When something occurs: now, then, later, immediately, yesterday, tomorrow,
the next day.
How something occurs: quickly, slowly, stupidly, happily, effortlessly.
How often something occurs, or its duration: often, seldom, frequently, once,
twice, never, always.
How much of something (the extent of something): hardly, extremely, minimally, greatly, more, less, too, excessively.
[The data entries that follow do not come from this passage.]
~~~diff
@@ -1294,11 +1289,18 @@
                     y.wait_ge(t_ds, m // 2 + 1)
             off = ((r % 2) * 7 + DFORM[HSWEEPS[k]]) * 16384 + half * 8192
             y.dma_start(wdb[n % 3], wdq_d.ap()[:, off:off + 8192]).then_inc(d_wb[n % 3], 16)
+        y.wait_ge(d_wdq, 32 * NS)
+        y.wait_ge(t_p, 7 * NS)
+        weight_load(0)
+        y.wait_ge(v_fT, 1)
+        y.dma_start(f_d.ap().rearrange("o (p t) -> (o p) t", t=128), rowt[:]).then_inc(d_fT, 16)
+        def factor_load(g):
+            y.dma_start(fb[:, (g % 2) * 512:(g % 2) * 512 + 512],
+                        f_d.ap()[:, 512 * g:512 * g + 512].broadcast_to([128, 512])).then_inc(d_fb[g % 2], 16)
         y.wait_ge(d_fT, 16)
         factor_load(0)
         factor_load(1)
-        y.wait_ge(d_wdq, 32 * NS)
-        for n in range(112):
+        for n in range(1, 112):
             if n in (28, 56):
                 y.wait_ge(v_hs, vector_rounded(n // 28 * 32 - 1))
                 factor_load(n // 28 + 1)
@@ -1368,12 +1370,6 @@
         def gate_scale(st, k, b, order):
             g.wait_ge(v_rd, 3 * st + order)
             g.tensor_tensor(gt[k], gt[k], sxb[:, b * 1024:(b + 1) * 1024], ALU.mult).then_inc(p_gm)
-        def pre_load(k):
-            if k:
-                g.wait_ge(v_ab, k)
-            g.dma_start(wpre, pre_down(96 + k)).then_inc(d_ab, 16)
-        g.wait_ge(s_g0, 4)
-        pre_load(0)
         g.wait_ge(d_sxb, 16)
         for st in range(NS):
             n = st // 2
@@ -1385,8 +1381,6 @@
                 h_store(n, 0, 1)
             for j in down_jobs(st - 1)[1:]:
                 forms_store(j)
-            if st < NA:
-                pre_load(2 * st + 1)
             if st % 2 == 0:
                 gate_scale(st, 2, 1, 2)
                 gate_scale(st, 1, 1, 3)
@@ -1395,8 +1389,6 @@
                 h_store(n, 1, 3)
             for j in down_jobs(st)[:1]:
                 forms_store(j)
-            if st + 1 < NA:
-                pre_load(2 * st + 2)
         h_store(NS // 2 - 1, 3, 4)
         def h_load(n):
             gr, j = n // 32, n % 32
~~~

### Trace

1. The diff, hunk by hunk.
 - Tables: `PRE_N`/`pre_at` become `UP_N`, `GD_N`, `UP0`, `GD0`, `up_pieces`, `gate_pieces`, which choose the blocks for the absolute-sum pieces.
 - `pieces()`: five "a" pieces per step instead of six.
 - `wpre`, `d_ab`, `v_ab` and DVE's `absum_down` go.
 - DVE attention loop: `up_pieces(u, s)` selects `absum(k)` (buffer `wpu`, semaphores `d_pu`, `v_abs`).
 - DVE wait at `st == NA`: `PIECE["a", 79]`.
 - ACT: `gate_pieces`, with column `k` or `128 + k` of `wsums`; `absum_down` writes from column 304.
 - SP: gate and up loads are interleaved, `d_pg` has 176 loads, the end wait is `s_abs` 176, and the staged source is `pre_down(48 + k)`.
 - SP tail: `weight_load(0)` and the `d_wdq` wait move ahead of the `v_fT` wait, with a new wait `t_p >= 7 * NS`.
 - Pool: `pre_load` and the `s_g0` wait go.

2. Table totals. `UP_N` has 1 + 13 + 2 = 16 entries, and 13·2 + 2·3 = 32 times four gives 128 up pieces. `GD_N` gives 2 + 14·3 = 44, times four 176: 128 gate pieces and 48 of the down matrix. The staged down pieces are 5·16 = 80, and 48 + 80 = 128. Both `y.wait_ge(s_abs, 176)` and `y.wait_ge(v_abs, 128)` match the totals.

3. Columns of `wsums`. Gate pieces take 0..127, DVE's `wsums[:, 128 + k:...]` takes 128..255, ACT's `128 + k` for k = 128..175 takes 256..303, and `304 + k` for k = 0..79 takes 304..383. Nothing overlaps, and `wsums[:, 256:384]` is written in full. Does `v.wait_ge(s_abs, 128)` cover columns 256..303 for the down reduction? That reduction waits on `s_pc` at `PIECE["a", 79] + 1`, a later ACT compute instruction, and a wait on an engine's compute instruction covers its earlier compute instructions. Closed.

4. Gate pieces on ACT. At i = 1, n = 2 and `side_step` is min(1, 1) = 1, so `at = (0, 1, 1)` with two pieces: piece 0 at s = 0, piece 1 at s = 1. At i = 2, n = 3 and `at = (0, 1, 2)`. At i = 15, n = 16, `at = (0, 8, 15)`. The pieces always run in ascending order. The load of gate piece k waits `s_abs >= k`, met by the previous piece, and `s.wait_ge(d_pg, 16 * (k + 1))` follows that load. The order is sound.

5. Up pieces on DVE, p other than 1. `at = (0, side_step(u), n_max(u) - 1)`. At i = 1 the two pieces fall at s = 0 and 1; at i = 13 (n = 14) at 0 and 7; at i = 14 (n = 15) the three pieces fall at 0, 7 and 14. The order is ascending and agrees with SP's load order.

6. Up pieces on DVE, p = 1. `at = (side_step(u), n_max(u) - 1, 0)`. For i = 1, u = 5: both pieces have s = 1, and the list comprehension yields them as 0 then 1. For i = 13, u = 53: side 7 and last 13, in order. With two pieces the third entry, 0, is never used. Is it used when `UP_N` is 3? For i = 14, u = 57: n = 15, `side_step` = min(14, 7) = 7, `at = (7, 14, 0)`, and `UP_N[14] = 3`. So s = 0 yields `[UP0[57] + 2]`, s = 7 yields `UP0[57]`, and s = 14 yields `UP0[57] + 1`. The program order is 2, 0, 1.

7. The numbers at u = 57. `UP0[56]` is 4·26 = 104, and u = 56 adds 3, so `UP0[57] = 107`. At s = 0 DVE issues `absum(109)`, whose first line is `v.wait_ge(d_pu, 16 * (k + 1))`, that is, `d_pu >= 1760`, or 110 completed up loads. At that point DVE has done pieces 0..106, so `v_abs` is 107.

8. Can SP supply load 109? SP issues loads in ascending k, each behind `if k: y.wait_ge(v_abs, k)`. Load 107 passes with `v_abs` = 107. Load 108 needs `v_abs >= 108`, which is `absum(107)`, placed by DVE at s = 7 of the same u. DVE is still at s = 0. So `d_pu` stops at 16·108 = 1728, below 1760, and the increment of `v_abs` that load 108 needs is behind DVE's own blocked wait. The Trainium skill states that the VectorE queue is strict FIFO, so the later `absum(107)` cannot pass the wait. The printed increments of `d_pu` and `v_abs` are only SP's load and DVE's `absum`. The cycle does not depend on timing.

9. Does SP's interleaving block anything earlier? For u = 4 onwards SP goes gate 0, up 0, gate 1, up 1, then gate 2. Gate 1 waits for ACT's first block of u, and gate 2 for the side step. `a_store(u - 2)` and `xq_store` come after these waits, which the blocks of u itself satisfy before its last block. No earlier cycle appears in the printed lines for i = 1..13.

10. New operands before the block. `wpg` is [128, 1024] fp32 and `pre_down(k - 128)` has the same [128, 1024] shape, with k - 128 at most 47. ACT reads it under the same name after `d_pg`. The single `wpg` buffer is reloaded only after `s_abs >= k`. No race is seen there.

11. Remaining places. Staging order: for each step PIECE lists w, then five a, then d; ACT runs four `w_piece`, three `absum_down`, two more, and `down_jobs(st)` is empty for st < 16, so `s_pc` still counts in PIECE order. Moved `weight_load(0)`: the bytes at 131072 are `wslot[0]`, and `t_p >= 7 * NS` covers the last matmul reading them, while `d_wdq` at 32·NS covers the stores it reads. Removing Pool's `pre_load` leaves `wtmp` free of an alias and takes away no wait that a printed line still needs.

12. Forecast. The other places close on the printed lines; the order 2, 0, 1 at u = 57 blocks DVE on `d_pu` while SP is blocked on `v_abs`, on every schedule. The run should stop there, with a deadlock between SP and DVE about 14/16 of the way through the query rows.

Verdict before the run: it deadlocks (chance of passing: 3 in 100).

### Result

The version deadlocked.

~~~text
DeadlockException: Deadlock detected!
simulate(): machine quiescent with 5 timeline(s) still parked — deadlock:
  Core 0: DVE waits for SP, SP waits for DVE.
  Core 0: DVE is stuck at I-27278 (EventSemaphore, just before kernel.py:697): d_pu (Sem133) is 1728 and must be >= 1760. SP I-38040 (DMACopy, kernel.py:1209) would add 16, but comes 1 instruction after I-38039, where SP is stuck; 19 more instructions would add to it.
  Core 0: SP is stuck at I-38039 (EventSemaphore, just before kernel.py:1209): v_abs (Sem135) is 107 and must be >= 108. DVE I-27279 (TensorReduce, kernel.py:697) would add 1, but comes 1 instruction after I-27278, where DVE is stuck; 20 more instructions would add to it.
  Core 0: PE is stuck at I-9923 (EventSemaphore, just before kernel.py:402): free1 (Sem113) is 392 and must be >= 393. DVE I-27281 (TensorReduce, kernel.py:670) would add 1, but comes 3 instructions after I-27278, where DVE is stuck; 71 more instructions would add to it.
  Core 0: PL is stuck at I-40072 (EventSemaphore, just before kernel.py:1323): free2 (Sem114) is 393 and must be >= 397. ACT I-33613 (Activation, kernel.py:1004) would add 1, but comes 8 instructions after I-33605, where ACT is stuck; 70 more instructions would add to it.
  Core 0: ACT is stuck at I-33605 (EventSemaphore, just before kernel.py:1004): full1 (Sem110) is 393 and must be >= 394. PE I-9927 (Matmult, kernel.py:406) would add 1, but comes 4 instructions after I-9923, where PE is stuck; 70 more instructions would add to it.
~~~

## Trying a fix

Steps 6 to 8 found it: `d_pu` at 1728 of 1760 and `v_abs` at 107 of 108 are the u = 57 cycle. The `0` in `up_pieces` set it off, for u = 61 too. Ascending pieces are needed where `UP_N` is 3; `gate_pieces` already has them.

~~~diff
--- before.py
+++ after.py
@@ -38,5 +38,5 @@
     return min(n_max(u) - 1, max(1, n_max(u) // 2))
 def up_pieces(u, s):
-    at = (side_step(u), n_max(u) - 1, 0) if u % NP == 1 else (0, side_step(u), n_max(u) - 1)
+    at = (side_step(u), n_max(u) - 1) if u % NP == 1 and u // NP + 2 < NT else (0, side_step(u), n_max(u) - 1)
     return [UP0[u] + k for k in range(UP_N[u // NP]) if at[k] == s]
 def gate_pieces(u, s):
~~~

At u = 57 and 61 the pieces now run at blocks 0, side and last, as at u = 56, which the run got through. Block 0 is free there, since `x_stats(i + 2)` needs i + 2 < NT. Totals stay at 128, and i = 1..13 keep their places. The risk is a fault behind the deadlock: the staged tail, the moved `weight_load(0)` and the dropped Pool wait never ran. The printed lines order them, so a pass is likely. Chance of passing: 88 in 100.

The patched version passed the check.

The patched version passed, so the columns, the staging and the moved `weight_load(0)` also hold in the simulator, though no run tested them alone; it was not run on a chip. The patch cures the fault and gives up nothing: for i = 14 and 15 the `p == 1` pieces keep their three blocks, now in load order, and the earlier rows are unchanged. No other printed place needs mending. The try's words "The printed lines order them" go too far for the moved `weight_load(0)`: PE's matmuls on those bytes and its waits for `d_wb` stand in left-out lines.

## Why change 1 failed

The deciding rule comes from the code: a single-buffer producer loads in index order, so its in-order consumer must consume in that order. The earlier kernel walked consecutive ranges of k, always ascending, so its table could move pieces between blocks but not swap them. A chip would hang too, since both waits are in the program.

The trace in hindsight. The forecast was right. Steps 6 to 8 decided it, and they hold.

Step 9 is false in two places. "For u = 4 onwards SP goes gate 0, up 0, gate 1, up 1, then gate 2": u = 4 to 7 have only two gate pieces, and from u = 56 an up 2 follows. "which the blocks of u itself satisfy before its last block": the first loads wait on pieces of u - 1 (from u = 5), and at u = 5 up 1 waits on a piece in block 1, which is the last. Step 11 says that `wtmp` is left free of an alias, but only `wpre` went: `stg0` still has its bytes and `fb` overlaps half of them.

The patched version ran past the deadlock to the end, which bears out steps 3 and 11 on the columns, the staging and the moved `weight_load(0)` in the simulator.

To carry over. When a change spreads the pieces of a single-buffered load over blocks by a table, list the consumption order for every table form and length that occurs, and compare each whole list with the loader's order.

Yesterday, [adverb] Officer Jones [proper noun] apprehended [action verb]
two suspects [common noun].
In the preceding example, yesterday modifies the verb apprehended. In effect, the
word yesterday describes when the action of apprehending the suspects occurred.
Many adverbs also may be formed by simply adding an –ly to the adjective; so
when you see a word ending in an –ly, usually it is an adverb. Table 2-2 shows a
series of common adjectives and their adverb forms.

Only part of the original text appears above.